I have been working with trees quite a bit lately, because I am coding something which involves probability trees: based on the state of the system, there is a number of things which can happen, each with a certain probability.

I ended up writing a simple generic Node class, which can contain anything, and can have multiple children, along these lines:

public class Node<T>
{
public Node()
{
this.Children = new List<Node<T>>();
}

public T Content
{
get;
set;
}

public List<Node<T>> Children
{
get;
private set;
}

public bool IsLeaf
{
get
{
return (this.Children.Count() == 0);
}
}
}


Pretty quickly, I realized I would need to get the list of all nodes under a certain node, as well as the list of its leaves (a leaf being a node that has no children, i.e. an endpoint of the tree). This is a job tailor-made for recursion: if a node is a leaf, return it, otherwise, search further in all his children.

Something like this would get the job done:

public static IEnumerable<Node<T>> ClassicAllNodes(Node<T> root, IList<Node<T>> nodes)
{
foreach (var child in root.Children)
{
ClassicAllNodes(child, nodes);
}

return nodes;
}


With my recent interest in things LINQ-related, I wondered if there was a way to use the yield keyword here. Yield provides a way to return items as you are iterating through them, without having to explicitly create a collection to collect them, and can make for more elegant code.

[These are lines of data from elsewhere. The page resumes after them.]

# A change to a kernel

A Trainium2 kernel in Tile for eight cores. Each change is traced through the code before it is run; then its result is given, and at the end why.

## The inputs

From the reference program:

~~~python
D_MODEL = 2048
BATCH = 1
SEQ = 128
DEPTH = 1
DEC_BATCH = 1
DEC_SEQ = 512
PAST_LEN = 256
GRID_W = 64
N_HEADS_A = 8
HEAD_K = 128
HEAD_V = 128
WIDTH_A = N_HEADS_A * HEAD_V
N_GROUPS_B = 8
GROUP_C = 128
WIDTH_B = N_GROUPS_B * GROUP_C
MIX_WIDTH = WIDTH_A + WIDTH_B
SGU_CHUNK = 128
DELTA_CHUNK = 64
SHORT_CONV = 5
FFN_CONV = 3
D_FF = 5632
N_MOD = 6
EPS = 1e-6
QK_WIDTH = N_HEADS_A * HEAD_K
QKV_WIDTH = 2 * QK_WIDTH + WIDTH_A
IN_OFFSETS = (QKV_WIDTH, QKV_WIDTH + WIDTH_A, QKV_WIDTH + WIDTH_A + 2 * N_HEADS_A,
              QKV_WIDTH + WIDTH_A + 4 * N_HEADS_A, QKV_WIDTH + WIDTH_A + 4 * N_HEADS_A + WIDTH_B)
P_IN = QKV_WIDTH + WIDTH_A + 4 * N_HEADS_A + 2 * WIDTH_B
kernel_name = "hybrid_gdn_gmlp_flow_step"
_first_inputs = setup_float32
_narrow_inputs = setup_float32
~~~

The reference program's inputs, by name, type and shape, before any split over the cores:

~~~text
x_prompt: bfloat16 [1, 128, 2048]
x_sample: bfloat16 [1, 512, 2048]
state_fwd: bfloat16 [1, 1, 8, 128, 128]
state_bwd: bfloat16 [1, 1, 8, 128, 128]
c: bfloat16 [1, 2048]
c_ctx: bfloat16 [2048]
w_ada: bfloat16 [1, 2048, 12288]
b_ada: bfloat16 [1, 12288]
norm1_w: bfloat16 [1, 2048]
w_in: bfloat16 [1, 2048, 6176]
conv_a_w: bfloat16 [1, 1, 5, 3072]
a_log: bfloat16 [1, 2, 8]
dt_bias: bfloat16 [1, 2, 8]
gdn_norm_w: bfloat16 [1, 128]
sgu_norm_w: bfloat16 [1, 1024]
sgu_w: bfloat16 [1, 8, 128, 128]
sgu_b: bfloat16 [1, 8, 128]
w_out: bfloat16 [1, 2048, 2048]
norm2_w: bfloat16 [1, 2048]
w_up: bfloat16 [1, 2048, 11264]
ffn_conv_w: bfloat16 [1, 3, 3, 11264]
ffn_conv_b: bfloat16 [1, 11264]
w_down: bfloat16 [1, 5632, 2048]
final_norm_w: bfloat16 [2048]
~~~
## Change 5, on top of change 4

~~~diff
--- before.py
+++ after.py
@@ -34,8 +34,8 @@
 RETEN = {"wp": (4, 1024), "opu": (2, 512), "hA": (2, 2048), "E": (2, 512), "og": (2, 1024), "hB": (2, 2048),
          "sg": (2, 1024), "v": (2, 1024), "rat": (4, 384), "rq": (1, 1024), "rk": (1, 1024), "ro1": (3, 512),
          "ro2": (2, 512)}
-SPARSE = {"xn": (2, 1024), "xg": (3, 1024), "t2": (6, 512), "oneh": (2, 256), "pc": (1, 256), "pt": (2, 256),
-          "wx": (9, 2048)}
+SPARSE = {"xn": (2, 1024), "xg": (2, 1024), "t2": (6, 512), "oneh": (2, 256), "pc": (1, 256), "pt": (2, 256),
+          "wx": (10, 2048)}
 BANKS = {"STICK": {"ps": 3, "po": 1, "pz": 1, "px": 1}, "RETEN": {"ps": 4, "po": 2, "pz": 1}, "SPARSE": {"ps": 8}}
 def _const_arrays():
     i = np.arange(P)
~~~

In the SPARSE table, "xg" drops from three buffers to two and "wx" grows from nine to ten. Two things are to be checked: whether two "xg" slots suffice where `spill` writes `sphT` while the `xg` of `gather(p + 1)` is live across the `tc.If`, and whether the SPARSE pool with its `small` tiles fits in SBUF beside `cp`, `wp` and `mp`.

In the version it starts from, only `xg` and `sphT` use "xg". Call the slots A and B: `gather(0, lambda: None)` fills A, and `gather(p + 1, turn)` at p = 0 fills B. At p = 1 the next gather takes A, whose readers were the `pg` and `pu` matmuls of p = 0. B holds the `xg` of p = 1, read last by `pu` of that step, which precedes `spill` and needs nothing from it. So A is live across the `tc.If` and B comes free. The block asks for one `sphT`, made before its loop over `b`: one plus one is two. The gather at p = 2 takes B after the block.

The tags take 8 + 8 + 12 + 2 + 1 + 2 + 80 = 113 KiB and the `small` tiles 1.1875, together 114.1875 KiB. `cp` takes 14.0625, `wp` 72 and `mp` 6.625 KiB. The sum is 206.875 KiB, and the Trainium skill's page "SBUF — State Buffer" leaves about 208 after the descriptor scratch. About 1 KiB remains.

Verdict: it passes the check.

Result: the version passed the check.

public static IEnumerable<int> FactorialsUnder(int max)
{
var i = 1;
var fact = 1;
while (i <= max)
{
yield return fact;
i++;
fact *= i;
}
}


My first attempt looked like this:

public static IEnumerable<Node<T>> AllNodesFails(Node<T> root)
{
yield return root;
foreach (var child in root.Children)
{
yield return child;
AllNodesFails(child);
}
}


I thought this code looked pretty elegant. Unfortunately, it has a major drawback: it completely fails to enumerate all the nodes (as you probably guessed by the name of the method). You get the root, its children, and that’s it.

After some tinkering, I ended up writing this:

public static IEnumerable<Node<T>> AllNodesWorks(Node<T> root)
{
yield return root;
foreach (var node in root.Children)
{
foreach (var further in AllNodesWorks(node))
{
yield return further;
}
}
}


The good news is that as far as I can tell, this works. The bad news is that I don’t find this any clearer or more elegant than the original code; arguably, the nested foreach loops are awkward looking. In fact, while I have empirical reasons to believe it works, I still have a hard time following what’s happening. Furthermore, searching into StackOverflow (another recursion) yielded interesting discussions like this one and that one; the gist of it being that the “straighforward” approach is inefficient. The trees I am working with right now are fairly small, which makes that issue largely irrelevant. However, replacing clear code by something potentially confusing and inefficient doesn’t seem like such a great deal, so I chalked one up for “Sometimes, doing things the old school way is just fine”.